CONFERENCE DE PRESSE DE Ferhat MEHENNI Rabat
le 03/07/2006.
L’AVENIR DE LA KABYLIE ET DU MONDE AMAZIGH.
Engagés, depuis les années quarante, dans le combat identitaire et linguistique, la Kabylie et le monde amazigh se sont subitement aperçus en 2001, que la voie qu’ils ont empruntée, jusque-là, est une impasse. Bien sûr, une impasse n’invalide pas une cause mais ne lui permet pas d’aboutir. Ayant généreusement servi l’entreprise de décolonisation de leur pays respectif, les peuples amazighs se sont heurtés, au lendemain des indépendances, à des pouvoirs trop englués dans l’idéologie arabo-islamiste et qui ont toujours du mal à s’en défaire quitte à passer pour de nouveaux colonialistes.
Les Etats nord-africains, soyons magnanimes, ne pouvaient pas percevoir, dès le début de sa manifestation, la légitimité de la demande identitaire, linguistique et culturelle du Mouvement amazighe. Pour eux, l’amazighité était au mieux, une espèce d’étendard de notre arriération, une sorte de souillure de l’Histoire, une maladie honteuse à cacher coûte que coûte devant les autres nations. Mais cette revendication était surtout férocement combattue sous prétexte d’être une menace à l’unité nationale dont l’arabisme était le socle assimilateur. Ils croyaient que le temps travaillait pour eux. Le monde figé par la guerre froide était de leur côté. Il ne restait à l’expression amazighe que sa répression.
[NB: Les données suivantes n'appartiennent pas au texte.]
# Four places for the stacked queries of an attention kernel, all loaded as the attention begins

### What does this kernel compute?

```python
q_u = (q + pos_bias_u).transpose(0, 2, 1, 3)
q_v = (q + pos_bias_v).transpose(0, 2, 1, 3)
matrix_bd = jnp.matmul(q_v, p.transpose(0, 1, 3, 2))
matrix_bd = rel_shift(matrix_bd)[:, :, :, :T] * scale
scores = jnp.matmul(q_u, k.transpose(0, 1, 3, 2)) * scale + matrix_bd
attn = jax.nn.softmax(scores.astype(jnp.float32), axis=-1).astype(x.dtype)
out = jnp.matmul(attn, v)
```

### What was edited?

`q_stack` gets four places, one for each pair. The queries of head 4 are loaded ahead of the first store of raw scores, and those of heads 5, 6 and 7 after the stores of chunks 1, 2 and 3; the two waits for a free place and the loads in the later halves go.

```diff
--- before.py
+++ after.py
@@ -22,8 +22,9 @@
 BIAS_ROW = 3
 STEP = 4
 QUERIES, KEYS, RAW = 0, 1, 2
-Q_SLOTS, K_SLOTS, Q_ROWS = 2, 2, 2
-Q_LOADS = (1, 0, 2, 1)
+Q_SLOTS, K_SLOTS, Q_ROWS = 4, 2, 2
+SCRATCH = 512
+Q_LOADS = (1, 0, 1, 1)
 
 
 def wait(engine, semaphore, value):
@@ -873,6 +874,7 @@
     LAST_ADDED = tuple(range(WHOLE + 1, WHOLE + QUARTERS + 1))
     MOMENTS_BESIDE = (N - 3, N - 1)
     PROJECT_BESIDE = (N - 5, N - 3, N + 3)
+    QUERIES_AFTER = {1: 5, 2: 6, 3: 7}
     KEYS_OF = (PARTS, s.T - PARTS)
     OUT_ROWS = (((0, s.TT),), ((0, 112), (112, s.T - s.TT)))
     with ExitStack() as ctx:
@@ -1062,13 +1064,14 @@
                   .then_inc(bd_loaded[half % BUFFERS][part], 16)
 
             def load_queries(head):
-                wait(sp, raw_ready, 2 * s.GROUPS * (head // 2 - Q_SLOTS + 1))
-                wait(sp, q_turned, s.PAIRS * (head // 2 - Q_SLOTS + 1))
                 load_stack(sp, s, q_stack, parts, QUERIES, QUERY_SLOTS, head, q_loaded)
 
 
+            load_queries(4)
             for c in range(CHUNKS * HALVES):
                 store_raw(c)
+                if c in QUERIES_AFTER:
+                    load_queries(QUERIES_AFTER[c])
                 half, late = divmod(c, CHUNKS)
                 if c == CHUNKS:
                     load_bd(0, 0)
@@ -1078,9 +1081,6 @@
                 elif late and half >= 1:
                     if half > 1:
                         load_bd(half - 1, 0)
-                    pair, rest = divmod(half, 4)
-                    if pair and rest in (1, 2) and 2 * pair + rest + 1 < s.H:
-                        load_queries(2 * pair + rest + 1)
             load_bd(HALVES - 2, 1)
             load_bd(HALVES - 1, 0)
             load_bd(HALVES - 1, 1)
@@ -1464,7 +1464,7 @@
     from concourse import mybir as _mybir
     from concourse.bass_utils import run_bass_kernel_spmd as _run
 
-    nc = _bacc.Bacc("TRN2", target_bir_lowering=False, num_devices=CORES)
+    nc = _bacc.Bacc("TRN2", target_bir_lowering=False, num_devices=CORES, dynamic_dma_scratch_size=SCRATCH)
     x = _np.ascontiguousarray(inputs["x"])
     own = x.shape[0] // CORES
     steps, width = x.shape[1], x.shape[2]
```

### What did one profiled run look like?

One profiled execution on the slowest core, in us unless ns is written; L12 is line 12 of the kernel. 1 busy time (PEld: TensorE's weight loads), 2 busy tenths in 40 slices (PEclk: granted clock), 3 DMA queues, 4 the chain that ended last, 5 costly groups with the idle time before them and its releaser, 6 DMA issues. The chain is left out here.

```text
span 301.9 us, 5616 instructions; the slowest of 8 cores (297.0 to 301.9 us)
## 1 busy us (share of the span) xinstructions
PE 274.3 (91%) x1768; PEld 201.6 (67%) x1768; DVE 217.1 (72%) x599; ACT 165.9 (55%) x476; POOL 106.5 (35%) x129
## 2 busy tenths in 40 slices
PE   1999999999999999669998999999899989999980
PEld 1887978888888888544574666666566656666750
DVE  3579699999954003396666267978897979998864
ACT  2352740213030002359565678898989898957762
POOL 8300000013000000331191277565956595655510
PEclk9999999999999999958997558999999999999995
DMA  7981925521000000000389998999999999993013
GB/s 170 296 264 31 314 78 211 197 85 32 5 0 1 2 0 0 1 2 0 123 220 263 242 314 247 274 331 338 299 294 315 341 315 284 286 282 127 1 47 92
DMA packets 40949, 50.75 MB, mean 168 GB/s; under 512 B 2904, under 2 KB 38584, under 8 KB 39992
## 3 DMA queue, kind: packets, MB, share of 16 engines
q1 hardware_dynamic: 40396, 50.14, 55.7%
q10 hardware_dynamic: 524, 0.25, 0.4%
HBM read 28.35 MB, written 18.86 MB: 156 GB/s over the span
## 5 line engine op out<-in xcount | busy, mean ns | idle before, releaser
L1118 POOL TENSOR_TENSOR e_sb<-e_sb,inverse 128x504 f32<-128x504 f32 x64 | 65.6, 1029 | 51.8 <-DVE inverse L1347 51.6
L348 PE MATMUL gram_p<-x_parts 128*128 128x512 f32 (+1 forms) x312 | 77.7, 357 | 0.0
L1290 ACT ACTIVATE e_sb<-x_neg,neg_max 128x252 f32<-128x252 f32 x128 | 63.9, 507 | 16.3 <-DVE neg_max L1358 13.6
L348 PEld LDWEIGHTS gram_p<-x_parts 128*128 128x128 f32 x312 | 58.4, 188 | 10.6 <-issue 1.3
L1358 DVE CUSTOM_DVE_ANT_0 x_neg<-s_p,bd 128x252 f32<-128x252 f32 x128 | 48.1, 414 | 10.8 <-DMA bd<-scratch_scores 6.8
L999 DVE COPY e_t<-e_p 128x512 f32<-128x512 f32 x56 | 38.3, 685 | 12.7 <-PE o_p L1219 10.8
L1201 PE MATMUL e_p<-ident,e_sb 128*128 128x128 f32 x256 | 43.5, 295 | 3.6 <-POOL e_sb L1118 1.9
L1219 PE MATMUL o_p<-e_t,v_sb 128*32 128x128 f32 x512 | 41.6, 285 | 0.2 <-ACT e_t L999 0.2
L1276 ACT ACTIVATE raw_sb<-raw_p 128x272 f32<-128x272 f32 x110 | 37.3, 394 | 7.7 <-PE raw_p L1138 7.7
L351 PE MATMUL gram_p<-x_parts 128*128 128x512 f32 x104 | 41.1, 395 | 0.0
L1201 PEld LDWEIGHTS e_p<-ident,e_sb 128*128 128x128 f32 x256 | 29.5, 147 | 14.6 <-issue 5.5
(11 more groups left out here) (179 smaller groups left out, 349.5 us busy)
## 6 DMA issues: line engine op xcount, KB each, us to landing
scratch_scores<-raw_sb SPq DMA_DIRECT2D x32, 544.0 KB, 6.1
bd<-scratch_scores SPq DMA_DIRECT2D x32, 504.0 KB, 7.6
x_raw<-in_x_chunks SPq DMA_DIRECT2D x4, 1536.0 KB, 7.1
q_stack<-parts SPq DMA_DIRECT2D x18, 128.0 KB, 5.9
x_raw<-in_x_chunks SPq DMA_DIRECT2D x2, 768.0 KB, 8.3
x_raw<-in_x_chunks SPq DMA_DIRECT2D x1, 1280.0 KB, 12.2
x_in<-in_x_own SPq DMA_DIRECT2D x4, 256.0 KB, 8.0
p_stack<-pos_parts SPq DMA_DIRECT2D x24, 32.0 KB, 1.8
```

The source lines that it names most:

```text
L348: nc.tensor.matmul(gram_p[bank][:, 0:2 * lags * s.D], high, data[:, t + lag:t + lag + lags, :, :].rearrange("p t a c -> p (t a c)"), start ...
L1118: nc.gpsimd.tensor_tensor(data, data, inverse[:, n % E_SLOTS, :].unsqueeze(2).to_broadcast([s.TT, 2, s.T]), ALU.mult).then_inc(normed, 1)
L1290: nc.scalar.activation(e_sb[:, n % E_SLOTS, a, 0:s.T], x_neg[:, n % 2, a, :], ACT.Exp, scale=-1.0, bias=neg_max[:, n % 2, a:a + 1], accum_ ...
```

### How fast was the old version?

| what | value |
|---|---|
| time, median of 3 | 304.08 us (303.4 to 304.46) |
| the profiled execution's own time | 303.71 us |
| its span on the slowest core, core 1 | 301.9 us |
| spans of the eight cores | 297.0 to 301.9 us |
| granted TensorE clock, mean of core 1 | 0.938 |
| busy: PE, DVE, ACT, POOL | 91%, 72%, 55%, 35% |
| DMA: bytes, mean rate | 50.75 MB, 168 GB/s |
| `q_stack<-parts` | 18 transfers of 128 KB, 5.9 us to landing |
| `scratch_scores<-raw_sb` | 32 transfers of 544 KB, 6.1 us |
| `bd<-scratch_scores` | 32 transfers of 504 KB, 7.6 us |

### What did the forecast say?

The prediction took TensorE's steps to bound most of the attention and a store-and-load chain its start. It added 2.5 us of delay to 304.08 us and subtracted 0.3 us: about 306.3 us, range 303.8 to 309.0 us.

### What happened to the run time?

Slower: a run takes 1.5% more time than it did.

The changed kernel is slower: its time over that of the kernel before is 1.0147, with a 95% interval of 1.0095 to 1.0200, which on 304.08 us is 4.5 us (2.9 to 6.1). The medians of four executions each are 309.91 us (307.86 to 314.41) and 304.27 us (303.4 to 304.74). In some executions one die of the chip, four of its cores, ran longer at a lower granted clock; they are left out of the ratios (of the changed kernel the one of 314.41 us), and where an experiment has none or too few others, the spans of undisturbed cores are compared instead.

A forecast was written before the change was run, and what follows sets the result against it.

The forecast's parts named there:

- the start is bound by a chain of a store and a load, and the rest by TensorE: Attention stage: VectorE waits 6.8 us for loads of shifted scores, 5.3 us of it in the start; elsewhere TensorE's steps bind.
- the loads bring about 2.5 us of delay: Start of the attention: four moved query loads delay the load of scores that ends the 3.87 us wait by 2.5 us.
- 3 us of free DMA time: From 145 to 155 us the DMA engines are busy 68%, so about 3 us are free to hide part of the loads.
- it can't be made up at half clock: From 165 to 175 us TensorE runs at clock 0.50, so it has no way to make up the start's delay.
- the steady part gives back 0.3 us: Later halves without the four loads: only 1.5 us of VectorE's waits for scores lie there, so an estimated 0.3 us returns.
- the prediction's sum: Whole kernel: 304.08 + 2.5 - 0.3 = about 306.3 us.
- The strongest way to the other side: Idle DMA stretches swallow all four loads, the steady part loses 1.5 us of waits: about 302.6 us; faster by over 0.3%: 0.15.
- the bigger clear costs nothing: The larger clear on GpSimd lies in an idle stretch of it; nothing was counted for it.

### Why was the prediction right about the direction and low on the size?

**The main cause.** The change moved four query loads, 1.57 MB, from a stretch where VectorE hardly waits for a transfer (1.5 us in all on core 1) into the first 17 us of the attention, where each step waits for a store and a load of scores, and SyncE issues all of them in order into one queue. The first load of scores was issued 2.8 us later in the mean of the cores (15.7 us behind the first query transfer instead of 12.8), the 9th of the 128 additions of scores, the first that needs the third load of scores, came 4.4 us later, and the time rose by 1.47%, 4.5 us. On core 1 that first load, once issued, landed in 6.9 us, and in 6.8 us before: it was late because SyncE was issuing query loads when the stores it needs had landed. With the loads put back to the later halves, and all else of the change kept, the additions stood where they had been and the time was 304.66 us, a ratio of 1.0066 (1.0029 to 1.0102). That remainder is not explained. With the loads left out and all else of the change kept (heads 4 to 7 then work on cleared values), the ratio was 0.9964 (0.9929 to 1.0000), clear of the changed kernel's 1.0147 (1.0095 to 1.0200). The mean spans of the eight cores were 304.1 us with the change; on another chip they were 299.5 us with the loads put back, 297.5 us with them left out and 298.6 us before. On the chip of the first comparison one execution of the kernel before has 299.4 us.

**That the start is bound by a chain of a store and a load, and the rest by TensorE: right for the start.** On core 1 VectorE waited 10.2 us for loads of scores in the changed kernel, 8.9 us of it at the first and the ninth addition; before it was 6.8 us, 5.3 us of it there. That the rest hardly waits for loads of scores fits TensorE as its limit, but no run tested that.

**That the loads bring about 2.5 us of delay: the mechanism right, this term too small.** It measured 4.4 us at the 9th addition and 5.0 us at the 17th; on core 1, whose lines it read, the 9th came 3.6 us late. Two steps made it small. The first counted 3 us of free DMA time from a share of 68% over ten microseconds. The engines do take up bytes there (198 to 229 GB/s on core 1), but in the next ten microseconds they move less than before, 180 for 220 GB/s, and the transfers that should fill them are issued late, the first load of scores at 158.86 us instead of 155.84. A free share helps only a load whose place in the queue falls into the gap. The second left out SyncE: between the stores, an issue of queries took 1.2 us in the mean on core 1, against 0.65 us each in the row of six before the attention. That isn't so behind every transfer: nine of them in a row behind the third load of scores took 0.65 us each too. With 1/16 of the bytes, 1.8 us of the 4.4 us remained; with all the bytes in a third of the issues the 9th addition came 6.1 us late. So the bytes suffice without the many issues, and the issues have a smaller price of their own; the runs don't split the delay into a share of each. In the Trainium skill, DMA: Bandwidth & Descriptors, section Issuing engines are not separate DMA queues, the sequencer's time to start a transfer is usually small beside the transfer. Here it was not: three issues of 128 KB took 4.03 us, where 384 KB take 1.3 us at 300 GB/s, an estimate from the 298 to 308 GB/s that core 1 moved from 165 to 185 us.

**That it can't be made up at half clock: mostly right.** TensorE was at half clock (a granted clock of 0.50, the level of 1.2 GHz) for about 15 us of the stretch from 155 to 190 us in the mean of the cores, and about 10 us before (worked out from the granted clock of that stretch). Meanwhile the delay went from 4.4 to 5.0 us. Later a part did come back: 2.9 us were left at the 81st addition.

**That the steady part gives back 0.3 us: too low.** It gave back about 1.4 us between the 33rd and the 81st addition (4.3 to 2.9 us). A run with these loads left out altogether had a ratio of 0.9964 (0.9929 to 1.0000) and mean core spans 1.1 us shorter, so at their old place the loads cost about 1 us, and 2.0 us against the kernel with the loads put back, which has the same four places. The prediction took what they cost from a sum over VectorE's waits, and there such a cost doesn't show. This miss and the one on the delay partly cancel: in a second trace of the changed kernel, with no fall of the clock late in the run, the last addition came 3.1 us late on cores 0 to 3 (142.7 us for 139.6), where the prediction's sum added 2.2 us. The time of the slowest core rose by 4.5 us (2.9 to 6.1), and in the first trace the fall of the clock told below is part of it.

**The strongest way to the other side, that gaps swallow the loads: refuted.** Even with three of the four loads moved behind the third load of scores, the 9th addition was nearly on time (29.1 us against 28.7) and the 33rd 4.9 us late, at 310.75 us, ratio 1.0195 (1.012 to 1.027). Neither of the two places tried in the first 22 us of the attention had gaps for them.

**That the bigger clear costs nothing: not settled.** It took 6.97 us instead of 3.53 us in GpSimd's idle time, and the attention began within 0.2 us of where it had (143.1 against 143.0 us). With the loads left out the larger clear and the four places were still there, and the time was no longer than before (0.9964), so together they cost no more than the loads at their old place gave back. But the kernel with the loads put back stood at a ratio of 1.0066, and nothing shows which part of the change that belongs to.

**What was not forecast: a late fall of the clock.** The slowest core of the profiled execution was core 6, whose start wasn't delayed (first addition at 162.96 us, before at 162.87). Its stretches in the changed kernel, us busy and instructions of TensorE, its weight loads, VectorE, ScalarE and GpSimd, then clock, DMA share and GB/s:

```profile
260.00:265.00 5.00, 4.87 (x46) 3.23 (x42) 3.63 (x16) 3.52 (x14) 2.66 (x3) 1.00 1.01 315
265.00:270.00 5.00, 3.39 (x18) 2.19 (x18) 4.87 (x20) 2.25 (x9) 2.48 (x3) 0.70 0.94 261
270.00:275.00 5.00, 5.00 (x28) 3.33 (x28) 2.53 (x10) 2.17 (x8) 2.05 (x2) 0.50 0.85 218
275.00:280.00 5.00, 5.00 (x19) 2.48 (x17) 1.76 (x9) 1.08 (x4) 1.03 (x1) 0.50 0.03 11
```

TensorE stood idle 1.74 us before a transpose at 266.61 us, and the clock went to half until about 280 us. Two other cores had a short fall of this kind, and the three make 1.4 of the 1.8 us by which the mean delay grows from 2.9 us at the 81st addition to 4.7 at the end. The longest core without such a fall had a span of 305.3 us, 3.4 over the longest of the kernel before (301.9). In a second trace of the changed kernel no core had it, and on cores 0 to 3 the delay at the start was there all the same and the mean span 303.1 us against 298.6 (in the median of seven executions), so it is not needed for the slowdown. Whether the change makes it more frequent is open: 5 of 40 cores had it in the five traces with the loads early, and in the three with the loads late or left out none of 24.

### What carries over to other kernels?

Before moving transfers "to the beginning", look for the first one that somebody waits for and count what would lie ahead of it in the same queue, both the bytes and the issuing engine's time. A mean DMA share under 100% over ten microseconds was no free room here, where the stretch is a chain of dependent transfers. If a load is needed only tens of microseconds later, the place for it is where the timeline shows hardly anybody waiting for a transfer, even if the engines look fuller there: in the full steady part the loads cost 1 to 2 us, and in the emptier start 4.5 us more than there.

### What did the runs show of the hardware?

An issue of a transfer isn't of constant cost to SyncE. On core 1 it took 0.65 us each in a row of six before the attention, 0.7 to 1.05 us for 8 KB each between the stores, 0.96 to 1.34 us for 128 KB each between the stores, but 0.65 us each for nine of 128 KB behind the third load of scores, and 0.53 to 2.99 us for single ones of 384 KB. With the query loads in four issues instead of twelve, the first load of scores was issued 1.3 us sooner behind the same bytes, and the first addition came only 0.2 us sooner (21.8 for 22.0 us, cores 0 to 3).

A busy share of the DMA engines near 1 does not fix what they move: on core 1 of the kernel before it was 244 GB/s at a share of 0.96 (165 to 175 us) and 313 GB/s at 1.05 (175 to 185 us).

En cette opportunité historique qui m’est offerte en ce royaume du Maroc que je crois apaisé, je voudrais demander solennellement des pouvoirs en place qui sont, sur la terre de Tamazgha, les héritiers de ceux d’hier, de reconnaître les fautes du passé et de demander pardon à leurs peuples pour tout ce qui a été commis par eux et/ou par leurs prédécesseurs comme assassinat, torture, emprisonnement sur leurs propres concitoyens, ainsi que pour tout ce retard occasionné à la langue amazighe du fait de leur attitude négative vis-à-vis d’elle.
Cela permettra de cicatriser les brûlures de l’Histoire récente et de permettre à nos peuples un redémarrage sur des bases plus sereines et plus équitables à même de leur assurer une meilleure insertion dans la modernité, la démocratie et le développement technologique dans le concert des nations.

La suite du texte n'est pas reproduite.